The decline of American chestnut is thought to have had profound effects on terrestrial and aquatic communities [7]. For example, chestnut seeds were an important food source for many mammals (including humans), birds, and invertebrates [12, 13]. Chestnut leaves were a primary source of nutrients for stream ecosystems and those communities that depended on litter are hypothesized to have been strongly affected by the extirpation of chestnut forests [14]. Because chestnut was a widespread foundational species that disappeared over the past century, its loss can serve as a model for other foundational species that are now declining and are predicted to disappear in the future.

This study involves three surveys of the canopy trees in White Oak Canyon in Shenandoah National Park, Virginia, USA. The first survey was conducted by Lucy Braun who recorded the relative abundance of canopy tree species in the canyon before the chestnut blight [8:225]. We conducted the second and third surveys along the length of the White Oak Canyon trail in 1977 and 2021 respectively. This trail existed in the 1920s and is likely to represent the location of Braun’s survey through the narrow canyon. Pre-blight baseline data are rare, and this design enabled us to track community compositional changes occurring over nearly 100 years. Since Braun’s survey other introduced species have had large impacts on forest species including spongy moth, Lymantria dispar, which has impacted oaks and other susceptible trees, woolly adelgid, Adelges tsugae, which has decimated hemlock populations [7, 15], and anthracnose fungus which has devastated dogwoods in the understory [16].

In addition to surveys of canopy trees, we identified locations where chestnut trees had been present before the blight and compared the understory and canopy species that currently grew above these locations to determine what trees were replacing chestnut. Current chestnut sprouts and dead boles indicate locations where trees grew in the past. As mentioned above, the fungus that causes chestnut blight does not invade root tissues, and these remain alive and continue to produce sprouts [10, 11, 17]. Chestnut wood is resistant to decay so that dead standing trunks remain identifiable for decades.

This study asks these specific questions: How has the composition of the forest changed 90+ years following extirpation of a dominant species? Have changes to the forest composition been greater over the past decades compared to earlier decades? What species have filled the canopy gaps left by chestnut? Do these replacement species exhibit particular characteristics?

Methods

Canopy surveys

Lucy Braun published a survey of the canopy trees in the canyon that she sampled prior to the arrival of the chestnut blight around 1930 [8:225]. She did not provide precise sampling locations although she recorded 719 canopy trees of 17 species, including chestnut as a co-dominant. She described this canyon as “the most extensive area of undisturbed forest in the park.” Based on historical records of the arrival of the blight in Shenandoah National Park, this initial survey had to have been conducted prior to 1930 although the exact date of Braun’s fieldwork was not recorded, and park records and permit applications do not provide any additional information (Wendy Cass, personal communication). Parts of the canyon burned in 1930, and by 1941 chestnut was only present as sprouts and was reported to be disappearing [18].
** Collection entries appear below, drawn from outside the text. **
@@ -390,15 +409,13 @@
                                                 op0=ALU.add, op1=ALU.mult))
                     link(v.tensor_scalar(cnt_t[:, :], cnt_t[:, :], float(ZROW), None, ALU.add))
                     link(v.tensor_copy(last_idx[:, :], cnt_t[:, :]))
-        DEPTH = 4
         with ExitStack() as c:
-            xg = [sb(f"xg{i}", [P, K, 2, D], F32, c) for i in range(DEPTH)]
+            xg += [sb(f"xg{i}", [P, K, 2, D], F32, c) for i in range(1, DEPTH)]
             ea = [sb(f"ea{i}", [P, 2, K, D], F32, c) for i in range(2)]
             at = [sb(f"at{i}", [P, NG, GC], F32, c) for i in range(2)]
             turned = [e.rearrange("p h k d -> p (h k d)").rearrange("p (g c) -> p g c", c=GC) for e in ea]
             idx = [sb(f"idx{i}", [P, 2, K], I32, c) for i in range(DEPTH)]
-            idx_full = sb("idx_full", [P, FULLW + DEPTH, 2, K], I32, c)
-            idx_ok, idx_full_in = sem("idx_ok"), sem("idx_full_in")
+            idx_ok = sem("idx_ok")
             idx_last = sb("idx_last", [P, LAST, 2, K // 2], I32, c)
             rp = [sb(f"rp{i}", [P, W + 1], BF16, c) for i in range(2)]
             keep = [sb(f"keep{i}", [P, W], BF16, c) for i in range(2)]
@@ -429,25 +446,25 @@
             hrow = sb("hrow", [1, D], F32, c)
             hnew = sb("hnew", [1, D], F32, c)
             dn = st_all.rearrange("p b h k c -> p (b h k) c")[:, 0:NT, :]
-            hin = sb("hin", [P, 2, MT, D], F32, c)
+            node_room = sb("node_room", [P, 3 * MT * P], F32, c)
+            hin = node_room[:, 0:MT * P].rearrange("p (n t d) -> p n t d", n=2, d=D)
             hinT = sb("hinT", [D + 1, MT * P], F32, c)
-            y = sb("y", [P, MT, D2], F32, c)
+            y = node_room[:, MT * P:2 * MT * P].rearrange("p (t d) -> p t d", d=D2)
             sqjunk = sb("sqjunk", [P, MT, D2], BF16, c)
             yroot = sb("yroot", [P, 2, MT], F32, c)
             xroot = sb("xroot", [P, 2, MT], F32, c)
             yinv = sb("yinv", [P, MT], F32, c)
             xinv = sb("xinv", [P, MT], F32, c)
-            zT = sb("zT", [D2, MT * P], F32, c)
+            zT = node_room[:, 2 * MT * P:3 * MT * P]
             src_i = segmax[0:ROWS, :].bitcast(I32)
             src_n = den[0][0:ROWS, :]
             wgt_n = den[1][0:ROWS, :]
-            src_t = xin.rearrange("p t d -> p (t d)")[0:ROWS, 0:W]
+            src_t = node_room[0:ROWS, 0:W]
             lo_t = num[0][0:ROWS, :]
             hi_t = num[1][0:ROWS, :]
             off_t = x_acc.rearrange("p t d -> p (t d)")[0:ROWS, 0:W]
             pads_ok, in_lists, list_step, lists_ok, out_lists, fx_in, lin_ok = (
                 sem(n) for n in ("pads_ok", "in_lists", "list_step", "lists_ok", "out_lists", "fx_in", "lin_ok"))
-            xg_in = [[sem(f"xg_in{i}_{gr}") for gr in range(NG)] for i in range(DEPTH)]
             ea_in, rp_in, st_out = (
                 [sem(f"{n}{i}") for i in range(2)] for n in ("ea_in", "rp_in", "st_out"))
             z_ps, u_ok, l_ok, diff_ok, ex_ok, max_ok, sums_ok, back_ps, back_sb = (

We resurveyed 10 sites in White Oak Canyon in 1977 and again in 2021. In August 1977 we surveyed 100 randomly selected canopy trees at each of ten southeast-facing sites in White Oak Canyon along a transect between 1,050–3.500 ft elev [19]. This aspect was common and was selected as a standard to minimize effects attributable to variation in aspect. We spotted trees from the trail and decided whether to include them in our survey by flipping a coin. These were not necessarily the same precise sites that Braun surveyed. We returned to these 10 sites in June 2021 and resurveyed 100 canopy trees at each site (US Dept of the Interior Scientific Research and Collecting Permit SHEN-2021-SCI-0021). The locations of the sites were the same in the two later surveys based on maps and written descriptions although individual trees were not marked or mapped and were therefore not identical. The GPS locations of our sampling sites are shown in S1 Table.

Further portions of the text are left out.